● Provided records
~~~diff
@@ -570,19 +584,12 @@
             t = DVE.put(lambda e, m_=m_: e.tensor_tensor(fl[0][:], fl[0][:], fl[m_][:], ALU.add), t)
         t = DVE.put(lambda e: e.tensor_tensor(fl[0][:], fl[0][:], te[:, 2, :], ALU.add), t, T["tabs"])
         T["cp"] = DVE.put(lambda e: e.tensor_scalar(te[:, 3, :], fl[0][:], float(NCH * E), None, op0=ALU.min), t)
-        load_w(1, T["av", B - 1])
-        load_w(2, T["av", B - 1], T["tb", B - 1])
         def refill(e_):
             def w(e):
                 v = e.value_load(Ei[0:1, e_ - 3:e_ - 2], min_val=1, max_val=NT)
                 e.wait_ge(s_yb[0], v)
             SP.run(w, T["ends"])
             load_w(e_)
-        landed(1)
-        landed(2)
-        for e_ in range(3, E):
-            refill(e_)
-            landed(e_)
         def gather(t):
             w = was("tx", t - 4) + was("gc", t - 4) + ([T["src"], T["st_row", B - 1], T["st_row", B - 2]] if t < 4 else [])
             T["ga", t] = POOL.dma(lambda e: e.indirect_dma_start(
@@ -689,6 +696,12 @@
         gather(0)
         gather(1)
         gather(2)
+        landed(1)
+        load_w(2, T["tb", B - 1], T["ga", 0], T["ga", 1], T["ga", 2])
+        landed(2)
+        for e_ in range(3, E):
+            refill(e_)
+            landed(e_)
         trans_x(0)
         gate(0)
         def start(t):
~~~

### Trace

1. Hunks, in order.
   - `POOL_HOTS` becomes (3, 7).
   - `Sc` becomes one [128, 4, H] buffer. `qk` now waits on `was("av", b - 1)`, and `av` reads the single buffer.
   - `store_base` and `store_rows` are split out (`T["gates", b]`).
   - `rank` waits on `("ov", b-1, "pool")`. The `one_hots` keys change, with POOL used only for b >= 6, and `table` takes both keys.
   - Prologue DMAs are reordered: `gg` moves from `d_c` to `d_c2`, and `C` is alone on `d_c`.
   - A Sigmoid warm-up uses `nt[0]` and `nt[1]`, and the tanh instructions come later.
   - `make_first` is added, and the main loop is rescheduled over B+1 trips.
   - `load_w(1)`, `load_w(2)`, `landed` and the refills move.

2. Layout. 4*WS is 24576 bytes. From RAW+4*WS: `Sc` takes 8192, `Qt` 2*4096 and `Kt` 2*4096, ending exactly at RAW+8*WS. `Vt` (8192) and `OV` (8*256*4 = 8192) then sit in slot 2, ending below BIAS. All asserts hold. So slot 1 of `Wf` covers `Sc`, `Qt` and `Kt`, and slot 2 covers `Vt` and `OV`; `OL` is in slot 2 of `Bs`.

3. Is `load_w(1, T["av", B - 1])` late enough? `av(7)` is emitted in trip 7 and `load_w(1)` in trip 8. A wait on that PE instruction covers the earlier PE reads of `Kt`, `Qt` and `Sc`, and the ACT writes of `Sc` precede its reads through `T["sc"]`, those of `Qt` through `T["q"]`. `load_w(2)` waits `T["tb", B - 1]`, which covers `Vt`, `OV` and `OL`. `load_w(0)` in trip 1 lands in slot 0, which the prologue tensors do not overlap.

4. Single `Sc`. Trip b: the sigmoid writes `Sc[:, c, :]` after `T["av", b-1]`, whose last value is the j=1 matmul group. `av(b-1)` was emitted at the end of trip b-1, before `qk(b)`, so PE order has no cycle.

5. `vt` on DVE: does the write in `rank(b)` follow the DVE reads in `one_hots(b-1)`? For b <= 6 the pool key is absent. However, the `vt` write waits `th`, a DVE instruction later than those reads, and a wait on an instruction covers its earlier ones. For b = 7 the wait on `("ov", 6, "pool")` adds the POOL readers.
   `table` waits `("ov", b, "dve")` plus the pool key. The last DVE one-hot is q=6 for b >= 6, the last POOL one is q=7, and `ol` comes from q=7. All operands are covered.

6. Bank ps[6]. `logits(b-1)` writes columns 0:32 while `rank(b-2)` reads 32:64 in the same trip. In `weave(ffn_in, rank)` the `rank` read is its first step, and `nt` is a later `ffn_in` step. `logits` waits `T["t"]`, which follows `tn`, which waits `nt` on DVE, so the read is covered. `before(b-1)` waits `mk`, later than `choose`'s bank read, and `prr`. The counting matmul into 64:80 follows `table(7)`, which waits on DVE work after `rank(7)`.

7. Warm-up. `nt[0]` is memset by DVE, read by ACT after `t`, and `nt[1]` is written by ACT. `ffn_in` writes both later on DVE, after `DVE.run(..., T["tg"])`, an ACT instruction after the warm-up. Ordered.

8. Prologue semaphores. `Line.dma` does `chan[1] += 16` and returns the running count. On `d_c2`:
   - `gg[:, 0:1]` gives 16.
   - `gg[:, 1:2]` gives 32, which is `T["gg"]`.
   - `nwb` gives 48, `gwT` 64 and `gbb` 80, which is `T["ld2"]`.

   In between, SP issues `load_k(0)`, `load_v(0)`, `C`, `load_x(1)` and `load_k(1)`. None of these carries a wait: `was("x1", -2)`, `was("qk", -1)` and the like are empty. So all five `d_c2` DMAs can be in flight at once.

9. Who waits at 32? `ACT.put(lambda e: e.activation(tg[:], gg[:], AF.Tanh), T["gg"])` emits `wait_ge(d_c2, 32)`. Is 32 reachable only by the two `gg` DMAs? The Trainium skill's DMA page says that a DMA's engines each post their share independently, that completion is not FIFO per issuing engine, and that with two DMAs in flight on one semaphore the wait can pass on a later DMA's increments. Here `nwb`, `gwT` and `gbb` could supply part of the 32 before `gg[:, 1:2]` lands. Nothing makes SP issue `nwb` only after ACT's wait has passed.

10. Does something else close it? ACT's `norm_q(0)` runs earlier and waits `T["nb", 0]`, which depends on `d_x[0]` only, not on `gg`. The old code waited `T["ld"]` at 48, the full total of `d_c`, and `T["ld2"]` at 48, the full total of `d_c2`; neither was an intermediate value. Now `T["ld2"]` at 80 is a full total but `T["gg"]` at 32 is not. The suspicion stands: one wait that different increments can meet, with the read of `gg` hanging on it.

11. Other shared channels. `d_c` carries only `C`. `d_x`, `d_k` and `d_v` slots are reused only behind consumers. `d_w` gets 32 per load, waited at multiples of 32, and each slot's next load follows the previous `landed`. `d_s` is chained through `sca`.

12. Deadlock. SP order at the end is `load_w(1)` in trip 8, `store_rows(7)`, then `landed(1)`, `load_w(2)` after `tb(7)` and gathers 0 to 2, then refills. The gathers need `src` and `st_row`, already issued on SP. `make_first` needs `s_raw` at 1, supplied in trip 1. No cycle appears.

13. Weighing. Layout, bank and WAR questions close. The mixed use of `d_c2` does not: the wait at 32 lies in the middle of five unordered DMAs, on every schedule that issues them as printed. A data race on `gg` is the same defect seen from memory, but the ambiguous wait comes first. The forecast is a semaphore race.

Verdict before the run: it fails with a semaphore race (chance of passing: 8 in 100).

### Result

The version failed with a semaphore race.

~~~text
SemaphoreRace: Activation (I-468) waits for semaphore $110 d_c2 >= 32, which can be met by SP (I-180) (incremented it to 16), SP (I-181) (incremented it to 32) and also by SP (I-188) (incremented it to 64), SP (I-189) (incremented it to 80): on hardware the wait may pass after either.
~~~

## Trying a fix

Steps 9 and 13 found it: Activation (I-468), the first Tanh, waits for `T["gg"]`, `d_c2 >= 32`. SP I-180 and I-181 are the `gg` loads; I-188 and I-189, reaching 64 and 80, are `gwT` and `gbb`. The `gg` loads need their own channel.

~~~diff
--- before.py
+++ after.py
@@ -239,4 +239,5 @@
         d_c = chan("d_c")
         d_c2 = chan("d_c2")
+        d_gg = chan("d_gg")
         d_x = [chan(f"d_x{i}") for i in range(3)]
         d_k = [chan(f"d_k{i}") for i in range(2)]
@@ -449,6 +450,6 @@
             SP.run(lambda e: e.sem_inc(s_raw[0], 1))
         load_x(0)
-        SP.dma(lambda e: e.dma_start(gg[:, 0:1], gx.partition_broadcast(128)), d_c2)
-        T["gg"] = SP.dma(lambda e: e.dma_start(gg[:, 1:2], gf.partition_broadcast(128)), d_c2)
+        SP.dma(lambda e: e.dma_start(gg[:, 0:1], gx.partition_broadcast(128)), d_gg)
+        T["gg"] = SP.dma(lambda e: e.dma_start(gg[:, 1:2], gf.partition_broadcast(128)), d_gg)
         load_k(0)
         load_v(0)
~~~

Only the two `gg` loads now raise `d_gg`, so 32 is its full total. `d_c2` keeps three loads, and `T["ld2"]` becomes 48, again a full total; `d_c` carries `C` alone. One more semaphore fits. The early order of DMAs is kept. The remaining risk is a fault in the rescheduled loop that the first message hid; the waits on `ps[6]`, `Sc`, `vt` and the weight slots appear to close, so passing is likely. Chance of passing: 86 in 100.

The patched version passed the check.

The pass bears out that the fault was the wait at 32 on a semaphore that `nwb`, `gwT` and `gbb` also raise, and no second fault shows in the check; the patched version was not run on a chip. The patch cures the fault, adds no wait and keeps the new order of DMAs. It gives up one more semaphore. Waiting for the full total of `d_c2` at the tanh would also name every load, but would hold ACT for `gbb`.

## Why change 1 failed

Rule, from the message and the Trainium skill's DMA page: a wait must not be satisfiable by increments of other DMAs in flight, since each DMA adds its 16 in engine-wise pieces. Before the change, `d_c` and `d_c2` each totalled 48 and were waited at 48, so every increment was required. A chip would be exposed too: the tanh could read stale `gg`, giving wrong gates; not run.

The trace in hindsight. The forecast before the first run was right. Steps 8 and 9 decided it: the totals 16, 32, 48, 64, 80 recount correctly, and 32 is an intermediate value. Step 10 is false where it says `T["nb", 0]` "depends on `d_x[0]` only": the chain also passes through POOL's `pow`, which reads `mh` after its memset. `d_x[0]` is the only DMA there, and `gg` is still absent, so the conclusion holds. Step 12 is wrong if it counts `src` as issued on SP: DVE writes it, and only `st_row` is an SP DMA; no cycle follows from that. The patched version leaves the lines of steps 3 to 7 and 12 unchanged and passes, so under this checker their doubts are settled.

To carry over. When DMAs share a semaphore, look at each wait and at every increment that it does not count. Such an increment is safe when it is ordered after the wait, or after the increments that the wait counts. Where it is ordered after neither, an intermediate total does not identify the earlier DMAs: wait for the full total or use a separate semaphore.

● Assignment
Count lines, not occurrences. State how many lines of the entries contain the word "warm", and add nothing.

● Expected output
2